PlotlyJS.jl icon indicating copy to clipboard operation
PlotlyJS.jl copied to clipboard

Slow histogram

Open jkrimmer opened this issue 6 years ago • 5 comments

The histogram method provided by PlotlyJS seems to be rather slow. I noticed this trying to plot histograms for arrays containing about ten million entries. In order to speed things up, I've written a similar method based on StatsBase and PlotlyJS.bar plots which has shown to be drastically faster in my use case.

Are there any reasons why PlotlyJS should not use StatsBase for the histogram creation?

Should you be interested, I'll gladly provide my approach.

jkrimmer avatar Sep 12 '17 12:09 jkrimmer

That sounds very cool.

Right now PlotlyJS contains little to no custom logic for preparing plots -- it just makes it easy to collect arguments to pass to the plotly.js javascript library and then view/interact with the results.

That being said, I am definitely not opposed to finding better ways to achieve similar plots. I'd like to think a bit more about how and where to put the "extra" routines (or more efficient ones).

Any suggestions?

Maybe we can have a sub-module PlotlyJS.Contrib or PlotlyJS.Extra where things like this can go?

sglyon avatar Sep 12 '17 12:09 sglyon

While I do not have any suggestions regarding where to put any additional methods, I'm ready to deliver my code:

using PlotlyJS
using StatsBase

function plotly_hist(x::AbstractVector{T}, nbins::Integer; normalize::Bool = true) where T <: Number

    # use StatsBase to create a histogram object
    hist = fit(Histogram, x, nbins = nbins, closed = :left)

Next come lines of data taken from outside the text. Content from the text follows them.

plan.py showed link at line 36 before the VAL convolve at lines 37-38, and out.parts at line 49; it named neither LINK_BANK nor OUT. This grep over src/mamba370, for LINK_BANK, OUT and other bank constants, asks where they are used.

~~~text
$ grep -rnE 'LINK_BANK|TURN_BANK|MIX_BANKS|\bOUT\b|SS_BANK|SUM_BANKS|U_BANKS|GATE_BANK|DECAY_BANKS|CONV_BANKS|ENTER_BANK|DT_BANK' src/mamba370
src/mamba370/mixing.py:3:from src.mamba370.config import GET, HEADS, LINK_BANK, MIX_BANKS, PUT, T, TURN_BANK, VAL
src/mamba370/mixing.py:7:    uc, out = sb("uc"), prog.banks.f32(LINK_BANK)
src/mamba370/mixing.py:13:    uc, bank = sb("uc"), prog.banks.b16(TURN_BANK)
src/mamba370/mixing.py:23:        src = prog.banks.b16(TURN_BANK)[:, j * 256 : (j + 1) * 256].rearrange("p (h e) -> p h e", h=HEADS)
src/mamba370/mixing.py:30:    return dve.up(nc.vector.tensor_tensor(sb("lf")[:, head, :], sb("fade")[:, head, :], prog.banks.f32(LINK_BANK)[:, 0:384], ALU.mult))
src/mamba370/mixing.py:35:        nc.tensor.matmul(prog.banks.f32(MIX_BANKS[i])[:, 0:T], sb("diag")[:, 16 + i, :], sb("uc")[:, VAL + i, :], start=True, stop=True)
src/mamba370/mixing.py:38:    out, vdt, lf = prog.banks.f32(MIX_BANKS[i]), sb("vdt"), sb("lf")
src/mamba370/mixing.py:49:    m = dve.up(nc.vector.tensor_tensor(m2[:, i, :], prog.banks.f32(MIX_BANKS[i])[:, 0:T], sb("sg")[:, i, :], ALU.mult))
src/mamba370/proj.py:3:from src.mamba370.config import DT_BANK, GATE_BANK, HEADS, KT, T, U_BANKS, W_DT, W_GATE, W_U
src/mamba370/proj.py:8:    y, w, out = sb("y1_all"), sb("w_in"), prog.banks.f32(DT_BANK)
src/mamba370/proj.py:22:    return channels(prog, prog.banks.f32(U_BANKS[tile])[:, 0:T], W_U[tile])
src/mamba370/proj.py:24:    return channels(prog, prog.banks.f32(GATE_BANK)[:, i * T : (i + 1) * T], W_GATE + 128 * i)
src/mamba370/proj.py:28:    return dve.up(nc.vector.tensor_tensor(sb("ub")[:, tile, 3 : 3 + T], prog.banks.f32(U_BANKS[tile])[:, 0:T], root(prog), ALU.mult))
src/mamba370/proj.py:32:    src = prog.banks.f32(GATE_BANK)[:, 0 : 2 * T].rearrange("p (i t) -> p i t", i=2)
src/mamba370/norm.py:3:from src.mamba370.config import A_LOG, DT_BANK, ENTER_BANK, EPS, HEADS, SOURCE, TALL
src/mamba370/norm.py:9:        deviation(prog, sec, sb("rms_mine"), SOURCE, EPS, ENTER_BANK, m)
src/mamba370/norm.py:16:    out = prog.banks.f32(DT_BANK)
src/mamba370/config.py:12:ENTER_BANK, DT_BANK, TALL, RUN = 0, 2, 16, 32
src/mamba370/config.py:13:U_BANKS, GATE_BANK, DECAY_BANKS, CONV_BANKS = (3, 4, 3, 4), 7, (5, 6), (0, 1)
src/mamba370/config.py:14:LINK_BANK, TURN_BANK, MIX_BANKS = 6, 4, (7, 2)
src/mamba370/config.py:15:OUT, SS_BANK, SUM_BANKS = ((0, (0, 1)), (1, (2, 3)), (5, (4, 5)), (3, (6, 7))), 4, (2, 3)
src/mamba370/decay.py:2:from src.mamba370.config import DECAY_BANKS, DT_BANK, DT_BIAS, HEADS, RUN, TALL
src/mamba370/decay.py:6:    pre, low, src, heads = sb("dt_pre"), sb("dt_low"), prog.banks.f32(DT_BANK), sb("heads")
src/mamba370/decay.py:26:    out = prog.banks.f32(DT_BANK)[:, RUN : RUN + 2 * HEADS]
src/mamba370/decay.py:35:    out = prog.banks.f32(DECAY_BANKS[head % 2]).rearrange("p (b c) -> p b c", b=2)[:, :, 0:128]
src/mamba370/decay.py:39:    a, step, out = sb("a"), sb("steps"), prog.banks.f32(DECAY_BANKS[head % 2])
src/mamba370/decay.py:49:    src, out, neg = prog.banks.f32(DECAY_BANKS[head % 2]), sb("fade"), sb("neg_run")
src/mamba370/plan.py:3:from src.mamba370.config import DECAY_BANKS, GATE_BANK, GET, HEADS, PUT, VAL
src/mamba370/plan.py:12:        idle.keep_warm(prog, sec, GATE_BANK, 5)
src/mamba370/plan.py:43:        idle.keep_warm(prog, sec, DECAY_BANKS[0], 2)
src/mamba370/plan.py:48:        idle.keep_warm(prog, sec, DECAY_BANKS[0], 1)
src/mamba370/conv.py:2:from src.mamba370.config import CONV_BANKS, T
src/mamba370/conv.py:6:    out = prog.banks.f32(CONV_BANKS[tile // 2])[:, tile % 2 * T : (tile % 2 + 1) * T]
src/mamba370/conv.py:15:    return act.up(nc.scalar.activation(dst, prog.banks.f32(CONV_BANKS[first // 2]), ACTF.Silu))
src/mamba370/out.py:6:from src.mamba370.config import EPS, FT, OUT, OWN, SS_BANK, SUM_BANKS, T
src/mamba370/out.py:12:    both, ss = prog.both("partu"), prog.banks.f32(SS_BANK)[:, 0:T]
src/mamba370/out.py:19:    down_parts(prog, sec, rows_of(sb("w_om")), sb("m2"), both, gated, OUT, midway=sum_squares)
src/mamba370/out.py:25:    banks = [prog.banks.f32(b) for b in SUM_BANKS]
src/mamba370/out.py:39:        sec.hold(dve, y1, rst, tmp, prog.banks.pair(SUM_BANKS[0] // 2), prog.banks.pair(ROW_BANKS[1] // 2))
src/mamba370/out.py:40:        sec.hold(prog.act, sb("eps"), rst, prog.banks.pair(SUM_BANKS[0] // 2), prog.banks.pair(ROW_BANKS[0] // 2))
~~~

    # obtain bar positions -> center of each interval
    bins = similar(x, length(hist.edges[1]) - 1)
    edges = hist.edges[1]

    for k in eachindex(bins)
        bins[k] = (edges[k] + edges[k + 1]) * 0.5
    end


    if normalize
        y = hist.weights ./ length(x) # we need a new array
    else
        y = hist.weights
    end

    tr = bar(x = bins, y = y)

    return tr
end

With bargap = 0.0 this should look exactly the same as a plot created by histogram.

However, I've noticed a possible issue: Sometimes plotly seems to allow the use of an additional bin. So, if I set nbinsx = 10, the histogram consists of 11 bins. In this case, the results will differ since the histogram creation of StatsBase seems to enforce the limit of 10 bins.

jkrimmer avatar Sep 12 '17 17:09 jkrimmer

Thanks for posting!

I actually think this could turn into something really cool. My vision is having a PlotlyJS.Contrib module that contains two main things:

  1. Julia implementation of new trace types -- like the StemPlot from @ssfrr
  2. Julia implementations of existing trace types so that the data processing step can happen efficiently on the Julia side without incurring the overhead of (1) serializing/deserializing gobs of data into/out of JSON to pass to plotly.js and (2) running computations in a potentially slower js environment.

I think your example fits nicely into group (2). The thing we'll need to make sure to do is handle all the arguments that the standard plotly.js trace types handle.

(sorry for the stream of consciousness post here...)

Now that I am thinking/writing more about it I think that it might create a headache for us going forward to maintain compatibility with the built in plotly.js trace types...

sglyon avatar Sep 15 '17 17:09 sglyon

One of the things that I ran into with my custom stem plot implementation is that getting a good-looking plot initially wasn't too hard, but managing the state so that you could update the plot dynamically just like the other plots turned out to be tricky. In fact debugging that was what led me to write DeepDiffs.jl because I was tired of wading through big nested dictionaries with small differences. :)

I think that if we have a couple different trace types in a .Contrib submodule or something then we could figure out an API to make writing them more convenient as we discover things they have in common.

ssfrr avatar Sep 15 '17 19:09 ssfrr

That's good feedback!

Once I find some time I'll try to move the stem trace code and the alternative version of histogram above into a .Contrib module and we can start experimenting. I have some code for violin plots lying around somewhere, so that could probably live there too.

sglyon avatar Sep 18 '17 12:09 sglyon